There were 8,000 surveys run in the first year and more than 18,000 in the second. Conkwright’s team initially trained every technician to use the focused response app, and there is now a full day dedicated to it and resilience engineering within the basic training programme.

With technicians and their supervisors deeply involved, the next step is to bring in middle management and other support workers. With management systems and culture driving safe (or unsafe) practices all the way down to the front line, the goal is to start building resilience engineering and BBT into every operations process.

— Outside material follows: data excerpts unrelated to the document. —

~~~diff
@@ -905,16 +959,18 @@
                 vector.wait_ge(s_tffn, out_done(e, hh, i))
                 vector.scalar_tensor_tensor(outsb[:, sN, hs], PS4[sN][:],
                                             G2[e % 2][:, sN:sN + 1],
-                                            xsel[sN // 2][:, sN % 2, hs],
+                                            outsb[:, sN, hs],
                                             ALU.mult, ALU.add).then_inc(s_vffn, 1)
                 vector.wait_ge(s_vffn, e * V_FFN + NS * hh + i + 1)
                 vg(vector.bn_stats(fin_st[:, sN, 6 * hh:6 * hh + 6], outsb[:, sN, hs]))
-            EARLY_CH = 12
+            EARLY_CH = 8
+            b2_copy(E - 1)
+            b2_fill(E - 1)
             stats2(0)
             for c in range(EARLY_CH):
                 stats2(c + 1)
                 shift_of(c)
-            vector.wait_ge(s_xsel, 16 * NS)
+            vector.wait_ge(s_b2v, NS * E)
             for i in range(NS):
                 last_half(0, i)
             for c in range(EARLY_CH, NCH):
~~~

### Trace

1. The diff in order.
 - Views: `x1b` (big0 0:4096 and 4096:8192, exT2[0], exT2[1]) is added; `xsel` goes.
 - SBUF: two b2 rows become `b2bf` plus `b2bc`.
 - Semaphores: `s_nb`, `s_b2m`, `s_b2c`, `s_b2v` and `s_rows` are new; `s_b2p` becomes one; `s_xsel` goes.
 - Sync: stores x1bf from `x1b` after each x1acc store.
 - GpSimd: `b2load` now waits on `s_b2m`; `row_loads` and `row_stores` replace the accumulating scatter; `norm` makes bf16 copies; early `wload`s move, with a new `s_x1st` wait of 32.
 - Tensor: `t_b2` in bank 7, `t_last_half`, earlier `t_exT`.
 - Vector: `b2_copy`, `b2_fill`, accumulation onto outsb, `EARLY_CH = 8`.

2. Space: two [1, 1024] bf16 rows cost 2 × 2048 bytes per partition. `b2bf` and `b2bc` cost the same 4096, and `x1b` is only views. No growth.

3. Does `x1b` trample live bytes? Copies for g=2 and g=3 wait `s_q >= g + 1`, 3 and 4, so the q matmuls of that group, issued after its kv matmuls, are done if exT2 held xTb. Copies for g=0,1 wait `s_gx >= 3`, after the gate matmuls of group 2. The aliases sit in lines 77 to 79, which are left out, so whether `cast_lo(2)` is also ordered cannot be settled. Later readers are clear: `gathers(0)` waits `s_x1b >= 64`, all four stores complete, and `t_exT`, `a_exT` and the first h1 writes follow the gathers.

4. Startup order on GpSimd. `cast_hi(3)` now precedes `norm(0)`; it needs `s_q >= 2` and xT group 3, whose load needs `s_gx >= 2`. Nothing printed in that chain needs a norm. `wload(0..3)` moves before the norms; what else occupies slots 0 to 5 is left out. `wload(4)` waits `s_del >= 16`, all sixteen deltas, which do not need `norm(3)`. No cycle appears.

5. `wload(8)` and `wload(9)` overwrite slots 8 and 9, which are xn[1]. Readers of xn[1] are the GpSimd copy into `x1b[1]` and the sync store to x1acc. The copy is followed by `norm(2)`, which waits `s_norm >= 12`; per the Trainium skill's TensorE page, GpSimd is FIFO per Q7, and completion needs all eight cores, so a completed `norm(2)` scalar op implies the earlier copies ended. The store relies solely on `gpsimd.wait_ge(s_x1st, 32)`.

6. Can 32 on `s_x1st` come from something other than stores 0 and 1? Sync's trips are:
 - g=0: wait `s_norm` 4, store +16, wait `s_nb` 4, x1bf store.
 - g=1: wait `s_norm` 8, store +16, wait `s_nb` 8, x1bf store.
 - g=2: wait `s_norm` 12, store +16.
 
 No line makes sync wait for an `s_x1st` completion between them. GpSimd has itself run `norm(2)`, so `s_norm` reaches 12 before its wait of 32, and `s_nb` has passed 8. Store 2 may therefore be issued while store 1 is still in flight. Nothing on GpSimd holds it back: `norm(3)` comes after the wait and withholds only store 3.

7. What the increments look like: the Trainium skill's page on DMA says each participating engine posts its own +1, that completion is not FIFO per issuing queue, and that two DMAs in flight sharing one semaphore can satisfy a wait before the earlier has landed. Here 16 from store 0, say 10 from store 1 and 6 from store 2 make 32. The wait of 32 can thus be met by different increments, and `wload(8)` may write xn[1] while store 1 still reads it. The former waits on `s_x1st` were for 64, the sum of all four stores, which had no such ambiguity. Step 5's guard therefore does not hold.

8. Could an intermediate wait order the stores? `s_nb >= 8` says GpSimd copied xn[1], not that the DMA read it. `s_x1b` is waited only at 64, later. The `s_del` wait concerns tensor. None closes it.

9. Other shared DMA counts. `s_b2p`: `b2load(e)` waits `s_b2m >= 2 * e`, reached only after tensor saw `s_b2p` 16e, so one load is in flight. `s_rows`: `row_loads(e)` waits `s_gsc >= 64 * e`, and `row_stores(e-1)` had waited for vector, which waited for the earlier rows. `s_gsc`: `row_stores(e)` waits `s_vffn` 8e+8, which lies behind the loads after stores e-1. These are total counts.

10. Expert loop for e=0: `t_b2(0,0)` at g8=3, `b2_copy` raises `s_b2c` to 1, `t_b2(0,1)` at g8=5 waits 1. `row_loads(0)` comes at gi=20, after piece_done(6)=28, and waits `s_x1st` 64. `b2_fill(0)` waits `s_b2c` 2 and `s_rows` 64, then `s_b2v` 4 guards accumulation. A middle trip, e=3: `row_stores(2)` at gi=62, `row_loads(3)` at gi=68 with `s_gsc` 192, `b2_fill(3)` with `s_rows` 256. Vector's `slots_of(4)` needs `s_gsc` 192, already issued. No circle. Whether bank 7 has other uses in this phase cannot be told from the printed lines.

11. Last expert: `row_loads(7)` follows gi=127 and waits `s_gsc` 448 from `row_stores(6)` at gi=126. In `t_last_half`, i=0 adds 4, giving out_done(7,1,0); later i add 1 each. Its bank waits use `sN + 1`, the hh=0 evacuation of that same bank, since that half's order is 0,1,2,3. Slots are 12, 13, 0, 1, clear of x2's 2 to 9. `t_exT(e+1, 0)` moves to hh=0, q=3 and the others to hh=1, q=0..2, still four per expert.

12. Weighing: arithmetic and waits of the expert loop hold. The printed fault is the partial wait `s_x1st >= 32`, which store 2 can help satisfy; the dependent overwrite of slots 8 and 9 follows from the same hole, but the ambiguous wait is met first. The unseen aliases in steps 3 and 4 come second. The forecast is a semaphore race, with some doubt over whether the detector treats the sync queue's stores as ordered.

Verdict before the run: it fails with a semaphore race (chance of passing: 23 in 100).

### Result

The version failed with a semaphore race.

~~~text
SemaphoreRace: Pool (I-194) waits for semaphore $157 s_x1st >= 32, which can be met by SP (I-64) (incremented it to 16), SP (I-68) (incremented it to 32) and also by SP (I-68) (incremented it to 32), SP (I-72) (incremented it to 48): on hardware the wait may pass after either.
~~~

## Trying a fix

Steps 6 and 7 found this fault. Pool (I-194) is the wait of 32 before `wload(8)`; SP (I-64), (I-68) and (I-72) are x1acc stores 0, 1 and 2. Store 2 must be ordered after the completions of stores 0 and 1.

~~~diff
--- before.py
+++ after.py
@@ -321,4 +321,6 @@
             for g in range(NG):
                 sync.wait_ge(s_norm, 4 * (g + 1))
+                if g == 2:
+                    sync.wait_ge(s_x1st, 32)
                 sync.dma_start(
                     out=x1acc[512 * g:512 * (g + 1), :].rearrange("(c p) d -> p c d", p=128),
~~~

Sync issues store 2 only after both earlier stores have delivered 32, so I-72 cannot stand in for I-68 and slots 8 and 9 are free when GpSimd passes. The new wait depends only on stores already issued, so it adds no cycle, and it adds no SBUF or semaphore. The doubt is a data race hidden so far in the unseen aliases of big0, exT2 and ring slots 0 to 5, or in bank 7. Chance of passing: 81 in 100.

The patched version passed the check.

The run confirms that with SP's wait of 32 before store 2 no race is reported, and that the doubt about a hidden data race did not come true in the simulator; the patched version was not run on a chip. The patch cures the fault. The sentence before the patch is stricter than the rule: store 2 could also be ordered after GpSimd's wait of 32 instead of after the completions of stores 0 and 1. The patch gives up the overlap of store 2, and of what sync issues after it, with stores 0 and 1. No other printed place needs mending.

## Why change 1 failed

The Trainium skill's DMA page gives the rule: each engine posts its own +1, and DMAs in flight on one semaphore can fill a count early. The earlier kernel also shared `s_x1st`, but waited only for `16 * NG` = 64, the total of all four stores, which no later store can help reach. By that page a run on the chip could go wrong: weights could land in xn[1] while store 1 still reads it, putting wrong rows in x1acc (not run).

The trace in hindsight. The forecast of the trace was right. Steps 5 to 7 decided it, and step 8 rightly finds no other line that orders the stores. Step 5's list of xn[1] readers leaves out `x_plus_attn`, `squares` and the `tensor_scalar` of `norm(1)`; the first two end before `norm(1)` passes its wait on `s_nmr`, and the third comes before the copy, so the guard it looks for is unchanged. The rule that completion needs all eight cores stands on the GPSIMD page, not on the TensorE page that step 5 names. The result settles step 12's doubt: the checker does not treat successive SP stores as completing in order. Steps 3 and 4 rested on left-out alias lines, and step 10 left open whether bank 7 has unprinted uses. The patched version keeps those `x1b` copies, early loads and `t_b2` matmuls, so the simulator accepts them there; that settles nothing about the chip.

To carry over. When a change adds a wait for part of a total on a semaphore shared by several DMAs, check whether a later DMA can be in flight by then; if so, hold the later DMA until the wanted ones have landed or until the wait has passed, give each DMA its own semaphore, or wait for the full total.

“If the people who write turbine component maintenance processes for the fleet understand this, then they can build in some monitoring steps to make it a resilient process,” notes Conkwright. “They might say, ‘this is a critical step in maintaining component X, so you can stop and ask for a peer check from the person you’re working with to make sure you get it right before you move on’. That might involve independent verification of measurements or checking a sling before lifting.”

Siemens is extending the programme to more turbine customers, too. That means customer technicians, site supervisors and even senior management take the Siemens training and then become part of the monitoring and feedback infrastructure. That requires extra resources, but, this way, everyone involved with a Siemens turbine works consistently within the same safety system.

“Safety is an investment,” concludes Conkwright. “We’ve seen time and time again that if we put effort and money into safety, it pays off.”

Siemens has incorporated resilience engineering principles into its safety programmes.